Brief
Give again, word for word, every line in the entries below from the line with "banks 4 and 5." up to and including the line with "N; this touches", and no other line.

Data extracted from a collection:
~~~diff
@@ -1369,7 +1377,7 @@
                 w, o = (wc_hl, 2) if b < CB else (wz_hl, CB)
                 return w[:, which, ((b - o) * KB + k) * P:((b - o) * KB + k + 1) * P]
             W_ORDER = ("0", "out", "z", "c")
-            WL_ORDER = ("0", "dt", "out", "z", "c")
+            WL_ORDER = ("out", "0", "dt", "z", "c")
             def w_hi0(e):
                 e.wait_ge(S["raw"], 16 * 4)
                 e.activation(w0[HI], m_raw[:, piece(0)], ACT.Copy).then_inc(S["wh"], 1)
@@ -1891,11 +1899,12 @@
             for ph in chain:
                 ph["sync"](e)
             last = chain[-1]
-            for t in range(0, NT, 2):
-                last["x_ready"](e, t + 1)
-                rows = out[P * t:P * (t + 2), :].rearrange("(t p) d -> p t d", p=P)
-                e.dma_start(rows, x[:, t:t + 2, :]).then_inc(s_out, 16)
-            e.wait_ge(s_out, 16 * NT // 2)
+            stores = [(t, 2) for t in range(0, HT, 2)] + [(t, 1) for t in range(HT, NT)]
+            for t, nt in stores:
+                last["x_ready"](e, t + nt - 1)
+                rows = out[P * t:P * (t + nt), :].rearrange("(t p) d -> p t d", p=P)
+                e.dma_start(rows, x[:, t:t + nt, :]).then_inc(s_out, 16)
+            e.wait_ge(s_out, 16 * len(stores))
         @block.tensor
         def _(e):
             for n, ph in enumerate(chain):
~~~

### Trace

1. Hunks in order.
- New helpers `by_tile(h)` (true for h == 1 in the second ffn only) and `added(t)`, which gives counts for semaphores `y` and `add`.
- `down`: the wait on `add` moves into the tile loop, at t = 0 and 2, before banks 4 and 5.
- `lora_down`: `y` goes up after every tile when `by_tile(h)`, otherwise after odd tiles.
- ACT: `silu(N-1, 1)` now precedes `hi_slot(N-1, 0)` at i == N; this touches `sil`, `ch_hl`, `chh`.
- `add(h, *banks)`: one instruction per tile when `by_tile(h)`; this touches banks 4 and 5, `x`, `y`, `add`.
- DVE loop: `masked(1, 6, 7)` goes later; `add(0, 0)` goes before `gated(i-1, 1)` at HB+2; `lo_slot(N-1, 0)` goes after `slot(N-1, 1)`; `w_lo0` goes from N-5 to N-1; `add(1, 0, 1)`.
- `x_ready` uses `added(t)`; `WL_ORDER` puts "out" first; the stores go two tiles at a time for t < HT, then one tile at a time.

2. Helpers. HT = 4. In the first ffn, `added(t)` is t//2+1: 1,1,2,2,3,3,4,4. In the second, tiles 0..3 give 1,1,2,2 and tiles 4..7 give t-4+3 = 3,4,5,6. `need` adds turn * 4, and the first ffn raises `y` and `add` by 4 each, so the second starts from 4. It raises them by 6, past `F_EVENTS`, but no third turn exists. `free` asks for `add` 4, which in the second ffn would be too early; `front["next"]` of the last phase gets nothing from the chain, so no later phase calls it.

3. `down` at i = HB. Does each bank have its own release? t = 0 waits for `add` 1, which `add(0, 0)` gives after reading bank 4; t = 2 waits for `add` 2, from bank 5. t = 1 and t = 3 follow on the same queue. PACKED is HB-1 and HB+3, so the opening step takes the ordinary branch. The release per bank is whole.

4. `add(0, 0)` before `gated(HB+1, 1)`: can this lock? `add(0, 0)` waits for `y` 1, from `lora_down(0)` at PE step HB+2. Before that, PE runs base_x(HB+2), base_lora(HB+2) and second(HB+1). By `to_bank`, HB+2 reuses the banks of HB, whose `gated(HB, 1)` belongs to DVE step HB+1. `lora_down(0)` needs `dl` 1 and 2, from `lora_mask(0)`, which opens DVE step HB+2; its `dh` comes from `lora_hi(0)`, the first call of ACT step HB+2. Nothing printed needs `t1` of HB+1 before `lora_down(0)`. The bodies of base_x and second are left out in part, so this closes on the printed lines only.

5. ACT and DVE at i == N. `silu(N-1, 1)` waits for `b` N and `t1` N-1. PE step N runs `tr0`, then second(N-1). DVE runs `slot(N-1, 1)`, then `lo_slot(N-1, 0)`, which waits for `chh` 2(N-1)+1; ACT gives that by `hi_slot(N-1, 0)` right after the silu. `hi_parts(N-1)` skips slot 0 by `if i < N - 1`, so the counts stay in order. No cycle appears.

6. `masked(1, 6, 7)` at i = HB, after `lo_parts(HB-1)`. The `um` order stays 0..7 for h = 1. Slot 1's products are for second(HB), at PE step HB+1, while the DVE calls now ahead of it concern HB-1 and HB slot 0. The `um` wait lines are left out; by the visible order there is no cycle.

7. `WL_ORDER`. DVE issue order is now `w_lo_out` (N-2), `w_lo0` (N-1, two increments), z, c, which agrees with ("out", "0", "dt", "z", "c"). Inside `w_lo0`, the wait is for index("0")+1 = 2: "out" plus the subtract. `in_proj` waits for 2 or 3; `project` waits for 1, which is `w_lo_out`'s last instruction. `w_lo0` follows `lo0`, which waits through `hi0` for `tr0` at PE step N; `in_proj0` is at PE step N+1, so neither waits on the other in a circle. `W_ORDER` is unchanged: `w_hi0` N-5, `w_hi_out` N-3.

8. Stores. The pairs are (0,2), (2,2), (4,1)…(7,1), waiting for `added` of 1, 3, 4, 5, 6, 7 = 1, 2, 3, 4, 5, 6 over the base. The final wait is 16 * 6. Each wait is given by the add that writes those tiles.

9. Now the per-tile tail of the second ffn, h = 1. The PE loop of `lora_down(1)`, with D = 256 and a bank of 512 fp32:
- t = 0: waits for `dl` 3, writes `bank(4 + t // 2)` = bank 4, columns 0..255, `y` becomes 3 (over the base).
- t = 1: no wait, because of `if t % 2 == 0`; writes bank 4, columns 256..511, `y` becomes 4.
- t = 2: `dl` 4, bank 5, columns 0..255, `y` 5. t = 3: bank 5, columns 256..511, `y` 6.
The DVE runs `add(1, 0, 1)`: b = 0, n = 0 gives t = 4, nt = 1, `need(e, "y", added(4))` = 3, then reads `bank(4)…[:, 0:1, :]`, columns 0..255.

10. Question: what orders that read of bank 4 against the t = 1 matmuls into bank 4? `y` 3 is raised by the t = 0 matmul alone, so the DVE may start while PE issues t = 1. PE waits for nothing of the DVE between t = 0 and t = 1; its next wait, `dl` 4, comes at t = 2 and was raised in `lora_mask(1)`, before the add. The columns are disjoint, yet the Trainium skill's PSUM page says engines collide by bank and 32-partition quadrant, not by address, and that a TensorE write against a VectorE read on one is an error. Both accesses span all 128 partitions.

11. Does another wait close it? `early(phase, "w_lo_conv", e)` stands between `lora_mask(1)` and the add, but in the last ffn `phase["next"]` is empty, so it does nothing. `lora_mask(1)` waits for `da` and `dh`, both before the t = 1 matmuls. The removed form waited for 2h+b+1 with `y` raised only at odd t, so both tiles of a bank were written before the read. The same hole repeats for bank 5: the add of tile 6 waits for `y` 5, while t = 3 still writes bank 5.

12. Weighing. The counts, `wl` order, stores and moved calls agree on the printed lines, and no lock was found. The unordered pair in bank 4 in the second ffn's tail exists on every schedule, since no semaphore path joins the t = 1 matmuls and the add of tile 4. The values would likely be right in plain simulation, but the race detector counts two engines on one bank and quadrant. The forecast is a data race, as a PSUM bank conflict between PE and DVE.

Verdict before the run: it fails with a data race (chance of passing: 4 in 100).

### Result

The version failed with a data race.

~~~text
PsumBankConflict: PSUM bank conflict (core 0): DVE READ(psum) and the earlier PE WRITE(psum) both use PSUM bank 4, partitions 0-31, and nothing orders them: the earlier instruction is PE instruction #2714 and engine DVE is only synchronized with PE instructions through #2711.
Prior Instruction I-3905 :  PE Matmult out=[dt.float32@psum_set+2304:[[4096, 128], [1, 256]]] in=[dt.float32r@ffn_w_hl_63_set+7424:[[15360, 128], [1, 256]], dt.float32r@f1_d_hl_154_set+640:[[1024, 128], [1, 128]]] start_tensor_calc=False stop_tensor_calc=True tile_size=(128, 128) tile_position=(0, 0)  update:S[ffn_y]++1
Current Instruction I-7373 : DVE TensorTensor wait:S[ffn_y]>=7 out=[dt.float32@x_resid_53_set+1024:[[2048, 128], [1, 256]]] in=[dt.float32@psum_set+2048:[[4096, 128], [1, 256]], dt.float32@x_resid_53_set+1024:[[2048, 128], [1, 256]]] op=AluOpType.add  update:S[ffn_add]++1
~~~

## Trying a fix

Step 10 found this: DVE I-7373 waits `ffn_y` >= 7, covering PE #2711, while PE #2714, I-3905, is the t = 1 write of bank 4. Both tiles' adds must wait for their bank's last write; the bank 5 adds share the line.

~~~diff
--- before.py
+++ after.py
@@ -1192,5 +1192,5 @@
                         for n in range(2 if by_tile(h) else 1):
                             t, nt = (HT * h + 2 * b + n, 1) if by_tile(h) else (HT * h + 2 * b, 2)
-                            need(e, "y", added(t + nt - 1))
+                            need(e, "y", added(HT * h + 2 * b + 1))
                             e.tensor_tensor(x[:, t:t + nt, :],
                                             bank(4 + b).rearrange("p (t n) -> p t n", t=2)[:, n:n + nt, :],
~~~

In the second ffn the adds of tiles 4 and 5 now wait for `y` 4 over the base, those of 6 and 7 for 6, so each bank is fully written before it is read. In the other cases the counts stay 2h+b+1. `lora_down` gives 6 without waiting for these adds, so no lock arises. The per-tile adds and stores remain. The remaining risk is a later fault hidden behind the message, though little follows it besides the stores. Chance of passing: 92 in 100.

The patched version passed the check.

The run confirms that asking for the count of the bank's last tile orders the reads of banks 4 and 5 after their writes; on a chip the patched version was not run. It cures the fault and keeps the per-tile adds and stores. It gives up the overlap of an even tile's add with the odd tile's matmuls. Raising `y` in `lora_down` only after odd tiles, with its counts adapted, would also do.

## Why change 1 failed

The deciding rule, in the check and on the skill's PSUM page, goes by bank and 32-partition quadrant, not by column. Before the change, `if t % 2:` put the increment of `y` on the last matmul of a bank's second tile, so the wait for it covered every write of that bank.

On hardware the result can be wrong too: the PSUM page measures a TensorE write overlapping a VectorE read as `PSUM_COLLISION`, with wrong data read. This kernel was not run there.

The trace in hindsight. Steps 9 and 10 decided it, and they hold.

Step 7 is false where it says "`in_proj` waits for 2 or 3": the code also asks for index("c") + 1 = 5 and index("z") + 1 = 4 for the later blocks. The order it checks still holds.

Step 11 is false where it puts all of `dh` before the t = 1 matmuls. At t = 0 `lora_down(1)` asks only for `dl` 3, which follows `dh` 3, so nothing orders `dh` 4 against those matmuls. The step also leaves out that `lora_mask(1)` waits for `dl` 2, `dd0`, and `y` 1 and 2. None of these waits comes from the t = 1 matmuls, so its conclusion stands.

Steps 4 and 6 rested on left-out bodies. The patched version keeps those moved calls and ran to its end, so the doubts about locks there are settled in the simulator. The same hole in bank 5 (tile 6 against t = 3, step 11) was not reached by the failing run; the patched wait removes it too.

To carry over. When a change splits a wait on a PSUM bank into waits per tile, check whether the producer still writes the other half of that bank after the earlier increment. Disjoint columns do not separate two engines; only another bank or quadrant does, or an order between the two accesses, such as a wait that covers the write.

Solution for this problem
- `down`: the wait on `add` moves into the tile loop, at t = 0 and 2, before banks 4 and 5.
- `lora_down`: `y` goes up after every tile when `by_tile(h)`, otherwise after odd tiles.
- ACT: `silu(N-1, 1)` now precedes `hi_slot(N-1, 0)` at i == N; this touches `sil`, `ch_hl`, `chh`.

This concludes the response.